We spoke with people on Bretby Unit. One person told us 'It's quite a nice place, very friendly, meals are very good not had a bad meal.' They also said 'Not much to do, I read a magazine or do a word search.' Another person told us 'It's ok but not the best of places. I get bored as there is nothing to do; I'm not a TV person.' They also said 'There is no opportunity to go out, I used to liked gardening but don't get to go in the garden here.'

Relatives also commented about the lack of activities provided for people, and one relative commented about people on Bretby Unit not making use of the garden area for a walk.

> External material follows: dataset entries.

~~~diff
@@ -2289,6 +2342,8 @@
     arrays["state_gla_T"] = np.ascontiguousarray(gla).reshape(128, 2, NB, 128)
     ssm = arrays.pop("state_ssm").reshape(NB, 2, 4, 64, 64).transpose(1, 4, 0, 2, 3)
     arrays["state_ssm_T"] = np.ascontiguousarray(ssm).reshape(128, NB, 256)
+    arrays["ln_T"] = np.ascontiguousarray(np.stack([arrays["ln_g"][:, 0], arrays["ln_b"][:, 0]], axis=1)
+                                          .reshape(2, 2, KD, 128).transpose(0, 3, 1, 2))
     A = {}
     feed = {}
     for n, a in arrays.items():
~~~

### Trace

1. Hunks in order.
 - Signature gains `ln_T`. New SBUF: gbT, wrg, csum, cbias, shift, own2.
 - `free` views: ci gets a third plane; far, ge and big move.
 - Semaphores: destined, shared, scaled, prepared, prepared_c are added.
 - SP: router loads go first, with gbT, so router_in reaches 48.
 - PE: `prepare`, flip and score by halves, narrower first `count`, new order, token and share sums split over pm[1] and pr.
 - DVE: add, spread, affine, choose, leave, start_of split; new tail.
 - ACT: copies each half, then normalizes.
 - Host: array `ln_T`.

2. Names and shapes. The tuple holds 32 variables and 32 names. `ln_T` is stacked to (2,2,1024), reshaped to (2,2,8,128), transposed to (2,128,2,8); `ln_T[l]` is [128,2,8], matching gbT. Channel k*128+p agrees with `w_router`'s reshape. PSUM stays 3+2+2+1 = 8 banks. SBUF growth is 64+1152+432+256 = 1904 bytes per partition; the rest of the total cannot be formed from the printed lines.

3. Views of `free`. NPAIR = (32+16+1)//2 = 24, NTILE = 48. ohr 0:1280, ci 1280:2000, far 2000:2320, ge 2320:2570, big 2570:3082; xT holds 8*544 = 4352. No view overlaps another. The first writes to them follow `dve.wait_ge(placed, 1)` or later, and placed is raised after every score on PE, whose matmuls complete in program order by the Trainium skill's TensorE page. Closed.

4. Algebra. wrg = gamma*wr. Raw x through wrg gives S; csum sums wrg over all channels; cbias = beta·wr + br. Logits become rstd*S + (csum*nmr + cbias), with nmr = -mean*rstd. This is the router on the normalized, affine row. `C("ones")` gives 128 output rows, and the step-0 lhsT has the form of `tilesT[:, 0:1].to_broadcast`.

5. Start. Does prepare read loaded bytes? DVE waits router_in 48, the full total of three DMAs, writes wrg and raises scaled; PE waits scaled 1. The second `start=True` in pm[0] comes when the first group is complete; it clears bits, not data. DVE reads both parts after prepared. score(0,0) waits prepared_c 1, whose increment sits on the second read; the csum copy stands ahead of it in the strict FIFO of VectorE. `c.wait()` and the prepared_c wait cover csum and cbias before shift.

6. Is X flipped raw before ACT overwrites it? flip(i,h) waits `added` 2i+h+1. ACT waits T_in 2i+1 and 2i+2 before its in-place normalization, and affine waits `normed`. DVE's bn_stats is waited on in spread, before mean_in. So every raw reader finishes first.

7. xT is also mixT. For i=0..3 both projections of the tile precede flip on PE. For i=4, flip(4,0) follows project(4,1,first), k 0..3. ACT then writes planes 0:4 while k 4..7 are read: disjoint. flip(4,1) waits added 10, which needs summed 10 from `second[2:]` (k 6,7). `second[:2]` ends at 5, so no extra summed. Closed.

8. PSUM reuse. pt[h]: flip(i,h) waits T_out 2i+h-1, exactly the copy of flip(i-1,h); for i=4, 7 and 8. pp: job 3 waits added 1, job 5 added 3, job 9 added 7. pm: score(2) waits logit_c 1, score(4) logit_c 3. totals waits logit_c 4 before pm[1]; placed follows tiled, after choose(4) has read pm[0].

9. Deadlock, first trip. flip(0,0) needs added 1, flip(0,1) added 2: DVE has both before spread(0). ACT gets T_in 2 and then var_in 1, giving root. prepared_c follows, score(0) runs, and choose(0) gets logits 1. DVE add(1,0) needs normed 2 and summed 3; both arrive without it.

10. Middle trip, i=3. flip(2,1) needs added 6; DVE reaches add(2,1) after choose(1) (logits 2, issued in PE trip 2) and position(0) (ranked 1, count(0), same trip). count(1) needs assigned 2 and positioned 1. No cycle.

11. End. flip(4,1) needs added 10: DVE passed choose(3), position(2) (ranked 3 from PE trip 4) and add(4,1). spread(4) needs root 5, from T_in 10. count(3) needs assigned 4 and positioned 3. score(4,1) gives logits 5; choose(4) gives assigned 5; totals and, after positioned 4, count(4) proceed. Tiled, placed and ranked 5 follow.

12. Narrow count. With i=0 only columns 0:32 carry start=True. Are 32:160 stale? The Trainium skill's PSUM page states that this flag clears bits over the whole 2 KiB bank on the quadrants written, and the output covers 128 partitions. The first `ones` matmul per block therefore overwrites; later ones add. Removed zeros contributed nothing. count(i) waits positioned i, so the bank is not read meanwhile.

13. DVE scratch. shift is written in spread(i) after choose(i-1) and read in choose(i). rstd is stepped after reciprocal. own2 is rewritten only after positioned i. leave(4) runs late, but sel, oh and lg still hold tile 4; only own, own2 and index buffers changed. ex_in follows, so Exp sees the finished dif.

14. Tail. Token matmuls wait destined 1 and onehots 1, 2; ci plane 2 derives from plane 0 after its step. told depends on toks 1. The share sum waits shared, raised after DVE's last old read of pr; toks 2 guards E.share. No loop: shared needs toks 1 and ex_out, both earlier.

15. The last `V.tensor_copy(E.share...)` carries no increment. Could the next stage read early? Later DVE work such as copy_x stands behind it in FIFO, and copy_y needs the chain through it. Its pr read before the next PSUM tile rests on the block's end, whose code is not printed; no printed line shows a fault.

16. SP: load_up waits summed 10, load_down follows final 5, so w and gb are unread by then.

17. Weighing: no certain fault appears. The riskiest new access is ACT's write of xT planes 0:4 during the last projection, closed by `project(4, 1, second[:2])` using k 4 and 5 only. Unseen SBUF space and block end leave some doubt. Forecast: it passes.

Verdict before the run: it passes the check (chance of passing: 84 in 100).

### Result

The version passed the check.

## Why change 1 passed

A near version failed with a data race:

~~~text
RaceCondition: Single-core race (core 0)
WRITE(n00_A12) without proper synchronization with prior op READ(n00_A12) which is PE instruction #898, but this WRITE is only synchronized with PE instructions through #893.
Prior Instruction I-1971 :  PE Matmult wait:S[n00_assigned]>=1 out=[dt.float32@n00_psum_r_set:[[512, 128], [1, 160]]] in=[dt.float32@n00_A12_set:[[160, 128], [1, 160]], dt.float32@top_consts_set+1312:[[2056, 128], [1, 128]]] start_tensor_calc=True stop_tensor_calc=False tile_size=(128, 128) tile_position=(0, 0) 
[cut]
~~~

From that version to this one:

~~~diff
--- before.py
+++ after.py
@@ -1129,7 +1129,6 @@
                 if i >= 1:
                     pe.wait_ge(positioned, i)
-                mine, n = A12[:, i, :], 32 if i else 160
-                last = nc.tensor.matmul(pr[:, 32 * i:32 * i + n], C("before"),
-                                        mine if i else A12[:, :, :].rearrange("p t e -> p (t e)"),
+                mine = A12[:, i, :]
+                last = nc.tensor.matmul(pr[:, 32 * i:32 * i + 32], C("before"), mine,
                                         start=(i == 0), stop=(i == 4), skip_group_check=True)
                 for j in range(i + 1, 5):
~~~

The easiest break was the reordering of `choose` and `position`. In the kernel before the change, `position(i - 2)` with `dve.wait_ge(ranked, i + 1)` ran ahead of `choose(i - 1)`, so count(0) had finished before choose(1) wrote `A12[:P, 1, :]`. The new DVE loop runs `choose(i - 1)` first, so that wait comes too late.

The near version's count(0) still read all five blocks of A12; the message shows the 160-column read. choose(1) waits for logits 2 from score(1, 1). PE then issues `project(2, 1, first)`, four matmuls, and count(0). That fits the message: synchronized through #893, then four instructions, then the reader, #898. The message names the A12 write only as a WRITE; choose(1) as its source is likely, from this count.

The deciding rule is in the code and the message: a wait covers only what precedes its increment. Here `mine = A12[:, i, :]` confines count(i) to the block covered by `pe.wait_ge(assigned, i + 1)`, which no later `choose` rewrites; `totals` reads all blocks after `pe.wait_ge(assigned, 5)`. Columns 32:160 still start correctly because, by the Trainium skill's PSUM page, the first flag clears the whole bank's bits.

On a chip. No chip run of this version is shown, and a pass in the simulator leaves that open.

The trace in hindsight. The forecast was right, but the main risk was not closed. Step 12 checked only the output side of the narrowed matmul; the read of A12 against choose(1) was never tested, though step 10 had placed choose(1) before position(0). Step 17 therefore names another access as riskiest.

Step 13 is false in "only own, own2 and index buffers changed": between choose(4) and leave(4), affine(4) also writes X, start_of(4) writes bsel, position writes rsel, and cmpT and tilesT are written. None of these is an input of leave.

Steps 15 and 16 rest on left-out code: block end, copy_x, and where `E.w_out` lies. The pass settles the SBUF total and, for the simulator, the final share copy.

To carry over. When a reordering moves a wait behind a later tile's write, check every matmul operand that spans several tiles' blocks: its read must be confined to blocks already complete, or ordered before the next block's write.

Relatives commented on how well presented people looked, although two relatives commented about thier relative not wearing shoes or socks. We observed that people, especially on Bretby Unit were not wearing shoes or slippers.

29 February 2012

During a routine inspection

The majority of people were unable to express their views regarding the service and support provided to them. One person we spoke with was able to confirm that the staff were supportive towards them. They told us 'they're lovely here, there's always someone around'.

We spoke with two people's visitors who confirmed that they were involved in the care planning for their relative. They told us that the home kept them informed of any developments in their relative's treatment and health. Both families told us they had confidence in the home to look after their relative and felt they provided a good level of care.

One visitor told us about the concerns they had regarding the space available to her husband and the other men living in the men's unit, as there was very limited communal space in this unit.